■ ACTIVITY ■
Could you set down every entry below exactly as it is?

■ RECORDS ■
★ ★ ★ ★ ★

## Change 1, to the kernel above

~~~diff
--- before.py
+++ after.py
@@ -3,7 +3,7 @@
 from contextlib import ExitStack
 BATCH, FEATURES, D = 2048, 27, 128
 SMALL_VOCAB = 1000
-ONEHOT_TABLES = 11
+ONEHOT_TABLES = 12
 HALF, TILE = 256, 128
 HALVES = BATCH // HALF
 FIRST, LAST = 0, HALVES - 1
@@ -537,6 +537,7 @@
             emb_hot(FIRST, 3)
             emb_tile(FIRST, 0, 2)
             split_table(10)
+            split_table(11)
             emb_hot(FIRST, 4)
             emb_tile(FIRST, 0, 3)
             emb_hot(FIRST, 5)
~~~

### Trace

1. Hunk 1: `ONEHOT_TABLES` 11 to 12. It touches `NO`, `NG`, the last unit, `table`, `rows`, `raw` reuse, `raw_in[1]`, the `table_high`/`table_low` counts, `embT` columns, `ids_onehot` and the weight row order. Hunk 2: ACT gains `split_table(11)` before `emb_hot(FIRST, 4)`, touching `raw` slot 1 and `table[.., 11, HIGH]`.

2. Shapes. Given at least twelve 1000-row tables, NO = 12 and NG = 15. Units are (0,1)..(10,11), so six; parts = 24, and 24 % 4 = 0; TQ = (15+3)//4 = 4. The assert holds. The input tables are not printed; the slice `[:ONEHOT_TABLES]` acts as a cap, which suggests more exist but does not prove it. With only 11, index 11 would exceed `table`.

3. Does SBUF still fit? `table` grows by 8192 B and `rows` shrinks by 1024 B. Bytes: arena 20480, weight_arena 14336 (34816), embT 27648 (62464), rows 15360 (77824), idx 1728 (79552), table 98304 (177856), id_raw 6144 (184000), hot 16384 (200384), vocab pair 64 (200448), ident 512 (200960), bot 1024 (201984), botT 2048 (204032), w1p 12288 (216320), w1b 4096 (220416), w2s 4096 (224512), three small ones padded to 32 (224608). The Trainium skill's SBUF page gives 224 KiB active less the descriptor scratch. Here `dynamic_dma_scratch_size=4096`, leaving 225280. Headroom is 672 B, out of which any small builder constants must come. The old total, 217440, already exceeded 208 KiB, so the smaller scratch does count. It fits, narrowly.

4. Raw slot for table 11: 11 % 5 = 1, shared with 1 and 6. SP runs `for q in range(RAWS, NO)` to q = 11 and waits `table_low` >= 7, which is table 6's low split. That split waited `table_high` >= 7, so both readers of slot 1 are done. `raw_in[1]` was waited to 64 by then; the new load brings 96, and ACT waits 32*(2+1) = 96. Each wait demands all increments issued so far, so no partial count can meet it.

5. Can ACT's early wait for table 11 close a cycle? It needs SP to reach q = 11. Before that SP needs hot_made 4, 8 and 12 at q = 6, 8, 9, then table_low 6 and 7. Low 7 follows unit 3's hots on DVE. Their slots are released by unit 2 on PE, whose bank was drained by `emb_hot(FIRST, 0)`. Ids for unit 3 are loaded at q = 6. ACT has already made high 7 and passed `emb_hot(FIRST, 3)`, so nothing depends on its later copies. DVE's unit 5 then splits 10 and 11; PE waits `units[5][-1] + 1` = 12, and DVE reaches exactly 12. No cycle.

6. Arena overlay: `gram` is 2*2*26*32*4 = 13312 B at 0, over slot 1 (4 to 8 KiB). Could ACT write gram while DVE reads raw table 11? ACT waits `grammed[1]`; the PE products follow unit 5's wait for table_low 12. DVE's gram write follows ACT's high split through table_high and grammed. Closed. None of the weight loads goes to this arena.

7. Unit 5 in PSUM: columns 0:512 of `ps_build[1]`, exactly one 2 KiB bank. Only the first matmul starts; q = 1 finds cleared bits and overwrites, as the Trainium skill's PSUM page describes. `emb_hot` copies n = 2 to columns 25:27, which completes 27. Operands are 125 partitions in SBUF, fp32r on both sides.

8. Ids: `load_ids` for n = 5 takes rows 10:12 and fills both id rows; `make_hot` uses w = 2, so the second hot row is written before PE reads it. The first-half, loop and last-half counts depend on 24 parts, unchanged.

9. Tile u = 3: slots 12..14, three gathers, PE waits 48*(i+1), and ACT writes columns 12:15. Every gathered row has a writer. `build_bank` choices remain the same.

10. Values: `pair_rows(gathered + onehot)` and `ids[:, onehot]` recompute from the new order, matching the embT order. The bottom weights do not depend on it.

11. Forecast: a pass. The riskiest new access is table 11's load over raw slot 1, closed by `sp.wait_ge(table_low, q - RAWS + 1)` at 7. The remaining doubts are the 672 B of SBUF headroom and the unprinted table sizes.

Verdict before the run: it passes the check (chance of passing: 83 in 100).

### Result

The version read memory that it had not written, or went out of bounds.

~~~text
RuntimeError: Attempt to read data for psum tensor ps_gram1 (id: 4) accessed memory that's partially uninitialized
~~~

★ ★ ★ ★ ★

■ TASK ANSWER ■
## Change 1, to the kernel above

~~~diff
--- before.py
+++ after.py
@@ -3,7 +3,7 @@
 from contextlib import ExitStack
 BATCH, FEATURES, D = 2048, 27, 128
 SMALL_VOCAB = 1000
-ONEHOT_TABLES = 11
+ONEHOT_TABLES = 12
 HALF, TILE = 256, 128
 HALVES = BATCH // HALF
 FIRST, LAST = 0, HALVES - 1
@@ -537,6 +537,7 @@
             emb_hot(FIRST, 3)
             emb_tile(FIRST, 0, 2)
             split_table(10)
+            split_table(11)
             emb_hot(FIRST, 4)
             emb_tile(FIRST, 0, 3)
             emb_hot(FIRST, 5)
~~~

### Trace

1. Hunk 1: `ONEHOT_TABLES` 11 to 12. It touches `NO`, `NG`, the last unit, `table`, `rows`, `raw` reuse, `raw_in[1]`, the `table_high`/`table_low` counts, `embT` columns, `ids_onehot` and the weight row order. Hunk 2: ACT gains `split_table(11)` before `emb_hot(FIRST, 4)`, touching `raw` slot 1 and `table[.., 11, HIGH]`.

2. Shapes. Given at least twelve 1000-row tables, NO = 12 and NG = 15. Units are (0,1)..(10,11), so six; parts = 24, and 24 % 4 = 0; TQ = (15+3)//4 = 4. The assert holds. The input tables are not printed; the slice `[:ONEHOT_TABLES]` acts as a cap, which suggests more exist but does not prove it. With only 11, index 11 would exceed `table`.

3. Does SBUF still fit? `table` grows by 8192 B and `rows` shrinks by 1024 B. Bytes: arena 20480, weight_arena 14336 (34816), embT 27648 (62464), rows 15360 (77824), idx 1728 (79552), table 98304 (177856), id_raw 6144 (184000), hot 16384 (200384), vocab pair 64 (200448), ident 512 (200960), bot 1024 (201984), botT 2048 (204032), w1p 12288 (216320), w1b 4096 (220416), w2s 4096 (224512), three small ones padded to 32 (224608). The Trainium skill's SBUF page gives 224 KiB active less the descriptor scratch. Here `dynamic_dma_scratch_size=4096`, leaving 225280. Headroom is 672 B, out of which any small builder constants must come. The old total, 217440, already exceeded 208 KiB, so the smaller scratch does count. It fits, narrowly.

4. Raw slot for table 11: 11 % 5 = 1, shared with 1 and 6. SP runs `for q in range(RAWS, NO)` to q = 11 and waits `table_low` >= 7, which is table 6's low split. That split waited `table_high` >= 7, so both readers of slot 1 are done. `raw_in[1]` was waited to 64 by then; the new load brings 96, and ACT waits 32*(2+1) = 96. Each wait demands all increments issued so far, so no partial count can meet it.

5. Can ACT's early wait for table 11 close a cycle? It needs SP to reach q = 11. Before that SP needs hot_made 4, 8 and 12 at q = 6, 8, 9, then table_low 6 and 7. Low 7 follows unit 3's hots on DVE. Their slots are released by unit 2 on PE, whose bank was drained by `emb_hot(FIRST, 0)`. Ids for unit 3 are loaded at q = 6. ACT has already made high 7 and passed `emb_hot(FIRST, 3)`, so nothing depends on its later copies. DVE's unit 5 then splits 10 and 11; PE waits `units[5][-1] + 1` = 12, and DVE reaches exactly 12. No cycle.

6. Arena overlay: `gram` is 2*2*26*32*4 = 13312 B at 0, over slot 1 (4 to 8 KiB). Could ACT write gram while DVE reads raw table 11? ACT waits `grammed[1]`; the PE products follow unit 5's wait for table_low 12. DVE's gram write follows ACT's high split through table_high and grammed. Closed. None of the weight loads goes to this arena.

7. Unit 5 in PSUM: columns 0:512 of `ps_build[1]`, exactly one 2 KiB bank. Only the first matmul starts; q = 1 finds cleared bits and overwrites, as the Trainium skill's PSUM page describes. `emb_hot` copies n = 2 to columns 25:27, which completes 27. Operands are 125 partitions in SBUF, fp32r on both sides.

8. Ids: `load_ids` for n = 5 takes rows 10:12 and fills both id rows; `make_hot` uses w = 2, so the second hot row is written before PE reads it. The first-half, loop and last-half counts depend on 24 parts, unchanged.

9. Tile u = 3: slots 12..14, three gathers, PE waits 48*(i+1), and ACT writes columns 12:15. Every gathered row has a writer. `build_bank` choices remain the same.

10. Values: `pair_rows(gathered + onehot)` and `ids[:, onehot]` recompute from the new order, matching the embT order. The bottom weights do not depend on it.

11. Forecast: a pass. The riskiest new access is table 11's load over raw slot 1, closed by `sp.wait_ge(table_low, q - RAWS + 1)` at 7. The remaining doubts are the 672 B of SBUF headroom and the unprinted table sizes.

Verdict before the run: it passes the check (chance of passing: 83 in 100).

### Result

The version read memory that it had not written, or went out of bounds.

~~~text
RuntimeError: Attempt to read data for psum tensor ps_gram1 (id: 4) accessed memory that's partially uninitialized
~~~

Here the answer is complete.